Thuy Le, MD: No, I think that's it for now.
Deborah Howell (Host): Okay, well we want to thank you again, it's been wonderful and very enlightening and really exciting to have you on the program because there's been so many improvements and such a great quality of life for people who might not have enjoyed that previously.
Thuy Le, MD: Okay, thank you very much.
Deborah Howell (Host): To listen to the podcast or for more information, please visit memorialcare.org. That's memorialcare.org. I'm Deborah Howell. Join us again next time as we explore another Weekly Dose of Wellness brought to you by MemorialCare Health System. Have a fantastic day.

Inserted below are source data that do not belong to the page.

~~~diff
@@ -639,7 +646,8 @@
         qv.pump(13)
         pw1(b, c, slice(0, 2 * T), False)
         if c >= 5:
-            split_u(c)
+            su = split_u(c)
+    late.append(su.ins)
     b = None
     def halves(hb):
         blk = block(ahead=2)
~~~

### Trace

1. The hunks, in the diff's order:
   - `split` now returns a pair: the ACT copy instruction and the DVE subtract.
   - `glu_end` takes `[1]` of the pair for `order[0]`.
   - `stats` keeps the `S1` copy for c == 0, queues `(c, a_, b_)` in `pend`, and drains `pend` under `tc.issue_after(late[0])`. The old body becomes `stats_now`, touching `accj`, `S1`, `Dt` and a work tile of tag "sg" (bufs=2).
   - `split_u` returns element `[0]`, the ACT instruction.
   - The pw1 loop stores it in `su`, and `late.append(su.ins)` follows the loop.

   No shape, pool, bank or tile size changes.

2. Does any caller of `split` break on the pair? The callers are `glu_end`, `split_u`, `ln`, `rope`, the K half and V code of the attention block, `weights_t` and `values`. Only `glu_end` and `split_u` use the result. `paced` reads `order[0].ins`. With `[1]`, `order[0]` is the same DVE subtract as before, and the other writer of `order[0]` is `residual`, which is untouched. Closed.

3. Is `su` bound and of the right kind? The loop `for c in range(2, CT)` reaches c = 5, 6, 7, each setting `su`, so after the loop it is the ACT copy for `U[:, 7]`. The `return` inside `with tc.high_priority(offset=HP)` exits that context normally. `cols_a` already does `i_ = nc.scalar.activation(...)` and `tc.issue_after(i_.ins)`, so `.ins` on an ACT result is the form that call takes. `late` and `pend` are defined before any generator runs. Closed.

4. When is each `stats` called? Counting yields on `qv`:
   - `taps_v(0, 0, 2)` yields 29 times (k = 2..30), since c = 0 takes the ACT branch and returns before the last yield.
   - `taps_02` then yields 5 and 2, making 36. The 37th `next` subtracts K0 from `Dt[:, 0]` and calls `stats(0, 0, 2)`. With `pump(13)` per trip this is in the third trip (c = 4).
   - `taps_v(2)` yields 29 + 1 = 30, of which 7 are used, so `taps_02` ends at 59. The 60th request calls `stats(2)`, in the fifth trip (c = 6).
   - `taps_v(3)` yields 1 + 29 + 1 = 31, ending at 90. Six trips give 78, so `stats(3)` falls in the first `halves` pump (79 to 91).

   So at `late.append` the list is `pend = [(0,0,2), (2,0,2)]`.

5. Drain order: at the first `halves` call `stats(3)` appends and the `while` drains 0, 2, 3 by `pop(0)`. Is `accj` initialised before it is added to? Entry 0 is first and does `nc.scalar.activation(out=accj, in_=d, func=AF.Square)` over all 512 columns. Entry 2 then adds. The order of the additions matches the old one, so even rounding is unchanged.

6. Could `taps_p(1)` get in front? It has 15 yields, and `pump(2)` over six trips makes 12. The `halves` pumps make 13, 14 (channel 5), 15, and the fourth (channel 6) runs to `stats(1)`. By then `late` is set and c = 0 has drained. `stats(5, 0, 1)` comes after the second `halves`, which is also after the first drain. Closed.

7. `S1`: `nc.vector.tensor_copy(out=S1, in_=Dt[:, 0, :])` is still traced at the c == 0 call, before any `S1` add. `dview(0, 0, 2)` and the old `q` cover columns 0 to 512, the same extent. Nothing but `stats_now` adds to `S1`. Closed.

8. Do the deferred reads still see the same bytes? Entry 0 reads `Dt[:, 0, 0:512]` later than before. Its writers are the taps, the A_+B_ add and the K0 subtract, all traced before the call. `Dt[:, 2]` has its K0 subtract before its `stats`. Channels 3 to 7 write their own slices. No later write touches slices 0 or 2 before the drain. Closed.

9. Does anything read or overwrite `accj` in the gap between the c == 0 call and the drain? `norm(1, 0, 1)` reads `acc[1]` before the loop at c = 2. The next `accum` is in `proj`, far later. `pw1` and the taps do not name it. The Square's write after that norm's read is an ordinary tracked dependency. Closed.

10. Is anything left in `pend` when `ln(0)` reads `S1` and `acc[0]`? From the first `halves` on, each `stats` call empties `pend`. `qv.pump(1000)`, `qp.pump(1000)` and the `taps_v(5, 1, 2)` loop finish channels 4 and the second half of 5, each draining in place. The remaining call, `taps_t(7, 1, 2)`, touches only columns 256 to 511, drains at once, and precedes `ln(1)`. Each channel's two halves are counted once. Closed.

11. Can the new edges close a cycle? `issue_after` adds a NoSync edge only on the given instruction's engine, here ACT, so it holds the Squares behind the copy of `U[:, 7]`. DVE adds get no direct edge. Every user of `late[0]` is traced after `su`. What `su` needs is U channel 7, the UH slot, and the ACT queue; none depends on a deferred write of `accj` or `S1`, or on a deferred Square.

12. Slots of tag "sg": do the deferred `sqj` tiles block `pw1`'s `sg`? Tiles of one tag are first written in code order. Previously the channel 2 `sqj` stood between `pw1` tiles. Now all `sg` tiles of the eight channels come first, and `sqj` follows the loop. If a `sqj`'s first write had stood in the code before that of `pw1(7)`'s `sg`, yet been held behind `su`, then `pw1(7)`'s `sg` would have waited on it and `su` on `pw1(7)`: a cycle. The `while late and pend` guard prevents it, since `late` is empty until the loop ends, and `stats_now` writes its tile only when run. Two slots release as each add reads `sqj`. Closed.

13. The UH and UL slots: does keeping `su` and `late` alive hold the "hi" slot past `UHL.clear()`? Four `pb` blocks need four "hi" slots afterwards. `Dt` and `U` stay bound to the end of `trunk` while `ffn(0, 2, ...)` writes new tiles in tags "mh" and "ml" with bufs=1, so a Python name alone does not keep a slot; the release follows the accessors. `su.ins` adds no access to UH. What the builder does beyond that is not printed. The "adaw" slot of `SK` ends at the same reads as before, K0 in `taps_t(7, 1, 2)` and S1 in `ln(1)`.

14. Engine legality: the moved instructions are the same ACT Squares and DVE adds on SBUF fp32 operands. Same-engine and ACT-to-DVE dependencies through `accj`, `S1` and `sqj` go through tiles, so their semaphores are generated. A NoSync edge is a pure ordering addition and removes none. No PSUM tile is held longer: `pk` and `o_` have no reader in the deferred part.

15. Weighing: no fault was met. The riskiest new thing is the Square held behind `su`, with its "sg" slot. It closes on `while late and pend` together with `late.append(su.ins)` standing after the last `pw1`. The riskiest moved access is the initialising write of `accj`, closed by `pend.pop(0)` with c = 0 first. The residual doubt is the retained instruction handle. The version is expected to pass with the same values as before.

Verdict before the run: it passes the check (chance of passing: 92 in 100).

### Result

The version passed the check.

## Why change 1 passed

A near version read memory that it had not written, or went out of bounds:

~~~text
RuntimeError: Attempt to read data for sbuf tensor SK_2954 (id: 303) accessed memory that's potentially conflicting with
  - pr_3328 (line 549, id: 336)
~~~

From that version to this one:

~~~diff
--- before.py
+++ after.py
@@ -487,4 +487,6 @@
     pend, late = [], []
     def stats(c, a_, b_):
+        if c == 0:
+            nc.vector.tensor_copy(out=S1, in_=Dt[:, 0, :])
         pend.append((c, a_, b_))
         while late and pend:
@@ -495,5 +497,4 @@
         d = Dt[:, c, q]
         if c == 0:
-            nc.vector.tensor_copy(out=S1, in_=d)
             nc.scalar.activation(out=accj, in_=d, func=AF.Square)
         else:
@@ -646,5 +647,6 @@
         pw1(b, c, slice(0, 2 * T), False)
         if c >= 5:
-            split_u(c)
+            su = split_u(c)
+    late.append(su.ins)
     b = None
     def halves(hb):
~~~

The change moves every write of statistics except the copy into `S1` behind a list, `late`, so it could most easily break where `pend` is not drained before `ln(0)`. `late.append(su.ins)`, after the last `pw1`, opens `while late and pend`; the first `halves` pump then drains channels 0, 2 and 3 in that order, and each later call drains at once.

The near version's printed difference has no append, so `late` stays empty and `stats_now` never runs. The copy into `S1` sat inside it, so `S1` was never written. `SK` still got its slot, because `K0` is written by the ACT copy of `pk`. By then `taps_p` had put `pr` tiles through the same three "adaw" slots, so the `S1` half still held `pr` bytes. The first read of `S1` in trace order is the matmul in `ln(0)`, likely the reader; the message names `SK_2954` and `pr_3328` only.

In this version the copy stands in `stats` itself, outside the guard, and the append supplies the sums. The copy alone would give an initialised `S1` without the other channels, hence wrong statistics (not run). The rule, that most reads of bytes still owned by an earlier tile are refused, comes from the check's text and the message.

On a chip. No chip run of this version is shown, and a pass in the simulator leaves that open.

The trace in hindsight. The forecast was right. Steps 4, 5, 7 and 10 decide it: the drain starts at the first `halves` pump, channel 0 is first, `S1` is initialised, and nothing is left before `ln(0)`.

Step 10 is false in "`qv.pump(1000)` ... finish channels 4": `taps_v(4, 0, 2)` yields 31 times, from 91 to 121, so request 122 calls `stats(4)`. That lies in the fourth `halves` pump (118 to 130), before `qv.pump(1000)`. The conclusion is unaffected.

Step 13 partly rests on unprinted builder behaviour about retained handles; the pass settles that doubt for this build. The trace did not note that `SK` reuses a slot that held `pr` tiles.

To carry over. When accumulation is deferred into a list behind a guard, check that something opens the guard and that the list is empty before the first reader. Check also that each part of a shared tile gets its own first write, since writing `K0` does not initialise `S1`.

Published on Nov. 26, 2019
Approximately 850,000 people in the United States are at risk of sudden cardiac arrest and indicated for an implantable defibrillator device, but remain unprotected. Thuy Le, MD, a board-certified cardiac electrophysiologist at The MemorialCare Heart & Vascular Institute at Orange Coast Memorial Medical Center, discusses the recent advances in implantable defibrillators, who would benefit from the device and how it works to save lives.